Saffron takes on cancer
The yellow spice inhibits liver cancer growth in rats
By Nathan Seppa
Best known as a food seasoning and dye, saffron can also stifle liver cancer in rats, tests show. In a report in the September Hepatology, researchers find that the spice suppresses a slew of known cancer-related compounds and boosts several beneficial ones.
Saffron is an expensive spice made from the Crocus sativus flower. Past studies have hinted it has benefits against depression, inflammation, memory loss and as an antioxidant. Studies in animals and in human cells have even suggested that saffron can inhibit certain cancers. “But the exact mechanism of the anticancer effect of saffron is unclear,” says Amr Amin, a molecular biologist at United Arab Emirates University in Al-Ain.
Although the spice has been used as a folk remedy for centuries, only in recent decades has its value been tested in the laboratory. In the new study, Amin and his colleagues fed saffron to 24 rats daily for 24 weeks. Two weeks into the regimen the researchers injected the animals with diethylnitrosamine and 2-acetylaminofluorene, a chemical combination known to cause liver cancer.
Eight other rats getting a similar injection combo received distilled water instead of saffron. Six of them developed cancerous growths called nodules on the liver during the course of the study, whereas only four of the 24 rats getting saffron developed nodules.
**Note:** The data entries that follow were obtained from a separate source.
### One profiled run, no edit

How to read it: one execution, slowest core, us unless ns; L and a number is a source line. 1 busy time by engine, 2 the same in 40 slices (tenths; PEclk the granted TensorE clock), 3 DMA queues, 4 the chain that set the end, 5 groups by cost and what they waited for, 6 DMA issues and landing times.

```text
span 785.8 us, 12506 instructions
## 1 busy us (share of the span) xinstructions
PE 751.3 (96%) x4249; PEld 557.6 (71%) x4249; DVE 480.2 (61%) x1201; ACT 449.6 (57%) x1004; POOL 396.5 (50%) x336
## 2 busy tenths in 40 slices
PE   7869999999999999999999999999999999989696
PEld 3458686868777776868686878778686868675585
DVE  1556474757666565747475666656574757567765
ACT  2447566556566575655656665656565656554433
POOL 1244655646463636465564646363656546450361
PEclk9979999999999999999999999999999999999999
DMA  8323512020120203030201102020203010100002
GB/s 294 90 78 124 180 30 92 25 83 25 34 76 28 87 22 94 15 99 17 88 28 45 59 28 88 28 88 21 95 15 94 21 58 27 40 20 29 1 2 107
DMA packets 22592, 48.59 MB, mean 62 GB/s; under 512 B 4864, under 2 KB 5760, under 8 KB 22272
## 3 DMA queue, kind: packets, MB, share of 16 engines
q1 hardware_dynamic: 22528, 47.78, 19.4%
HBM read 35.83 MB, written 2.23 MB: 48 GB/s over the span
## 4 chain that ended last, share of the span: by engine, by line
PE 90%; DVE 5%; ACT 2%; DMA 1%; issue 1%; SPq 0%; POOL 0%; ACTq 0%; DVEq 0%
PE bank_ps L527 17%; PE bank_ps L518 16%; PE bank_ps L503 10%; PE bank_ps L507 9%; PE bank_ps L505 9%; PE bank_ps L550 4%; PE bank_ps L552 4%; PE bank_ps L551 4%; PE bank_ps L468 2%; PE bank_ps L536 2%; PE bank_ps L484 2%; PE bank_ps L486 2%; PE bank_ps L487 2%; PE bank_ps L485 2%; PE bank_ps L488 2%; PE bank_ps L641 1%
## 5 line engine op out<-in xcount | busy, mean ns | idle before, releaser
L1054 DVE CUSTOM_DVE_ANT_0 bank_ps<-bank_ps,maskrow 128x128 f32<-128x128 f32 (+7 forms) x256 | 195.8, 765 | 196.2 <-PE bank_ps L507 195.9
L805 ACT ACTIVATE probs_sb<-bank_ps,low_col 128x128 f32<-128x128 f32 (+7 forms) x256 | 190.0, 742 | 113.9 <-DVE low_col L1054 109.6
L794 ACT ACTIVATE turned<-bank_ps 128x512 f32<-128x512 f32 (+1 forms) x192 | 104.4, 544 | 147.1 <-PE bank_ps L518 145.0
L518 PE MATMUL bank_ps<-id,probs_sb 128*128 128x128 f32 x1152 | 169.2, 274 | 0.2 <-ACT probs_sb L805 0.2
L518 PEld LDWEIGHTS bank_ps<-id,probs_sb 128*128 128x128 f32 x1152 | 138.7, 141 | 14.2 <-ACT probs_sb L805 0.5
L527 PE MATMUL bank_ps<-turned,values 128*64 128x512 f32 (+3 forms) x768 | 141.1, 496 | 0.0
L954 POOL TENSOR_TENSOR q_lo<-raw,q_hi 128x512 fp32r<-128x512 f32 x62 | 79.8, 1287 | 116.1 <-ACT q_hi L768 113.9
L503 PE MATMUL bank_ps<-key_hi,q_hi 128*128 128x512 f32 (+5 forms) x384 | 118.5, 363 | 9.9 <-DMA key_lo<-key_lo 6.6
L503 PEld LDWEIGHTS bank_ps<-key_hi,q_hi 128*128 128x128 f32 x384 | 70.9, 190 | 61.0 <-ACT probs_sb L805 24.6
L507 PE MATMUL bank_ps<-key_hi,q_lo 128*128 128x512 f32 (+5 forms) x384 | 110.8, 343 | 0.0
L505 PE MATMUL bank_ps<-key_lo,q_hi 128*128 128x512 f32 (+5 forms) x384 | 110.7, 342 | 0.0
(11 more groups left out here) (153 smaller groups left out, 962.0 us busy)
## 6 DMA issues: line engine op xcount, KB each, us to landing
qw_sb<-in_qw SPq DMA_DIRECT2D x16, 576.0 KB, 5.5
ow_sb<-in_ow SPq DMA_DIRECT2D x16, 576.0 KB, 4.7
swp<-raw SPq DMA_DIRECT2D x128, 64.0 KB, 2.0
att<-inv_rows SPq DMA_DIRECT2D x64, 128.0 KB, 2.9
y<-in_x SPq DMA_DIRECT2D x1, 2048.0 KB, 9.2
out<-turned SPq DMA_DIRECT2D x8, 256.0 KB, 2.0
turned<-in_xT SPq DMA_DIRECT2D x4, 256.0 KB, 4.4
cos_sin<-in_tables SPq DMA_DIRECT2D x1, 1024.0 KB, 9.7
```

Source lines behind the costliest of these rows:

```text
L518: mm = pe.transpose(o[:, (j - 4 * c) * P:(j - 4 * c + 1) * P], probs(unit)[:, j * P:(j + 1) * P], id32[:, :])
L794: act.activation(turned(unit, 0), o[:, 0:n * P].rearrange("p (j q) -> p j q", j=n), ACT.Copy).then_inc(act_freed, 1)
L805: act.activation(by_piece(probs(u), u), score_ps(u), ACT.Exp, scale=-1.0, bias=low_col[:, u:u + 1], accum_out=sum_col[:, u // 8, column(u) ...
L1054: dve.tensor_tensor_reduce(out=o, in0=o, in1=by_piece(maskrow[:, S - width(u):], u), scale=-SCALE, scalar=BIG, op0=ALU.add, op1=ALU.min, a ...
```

Of eight rats that got the highest dose of saffron, none developed any nodules.
Amin says his team chose to study liver cancer because cancers that spread from other organs, such as the colon or breast, often end up there.
Saffron kept in check a cell-proliferation protein called Ki-67 and reduced other compounds linked to liver damage and oxidative stress. Oxidative stress results from an imbalance between unstable, reactive molecules called free radicals and the antioxidants that sop them up. This tilt can lead to aberrant cell growth, a precursor to cancer, Amin says. Antioxidants, including one called superoxide dismutase, were restored in the rats getting saffron.
A separate series of tests on human liver cancer cells showed that saffron inhibits the action of key proteins — NF-kappa B, interleukin-8 and tumor necrosis factor receptor 1 — that contribute to cell proliferation and inflammation. Other evidence shows that saffron switches on programmed cell death in cancerous cells, a failsafe mechanism that is often shut down in cancer.
“This is very extensive work, and the quality is very good,” says Tapas Saha, a molecular biologist at the Georgetown University Lombardi Comprehensive Cancer Center. But Saha, who wasn’t involved in this study, says that scaling up these findings to apply them as a treatment in people might be a challenge. Saffron must be hand-picked, he notes, and so the price remains high. “Saffron is such a costly material,” he says, “that it’s very difficult to understand how it can be a drug.”
Synthetic versions of the important saffron components might be less expensive. Amin says further research may delineate those constituents. Meanwhile, the team plans to test the spice in liver cancer patients.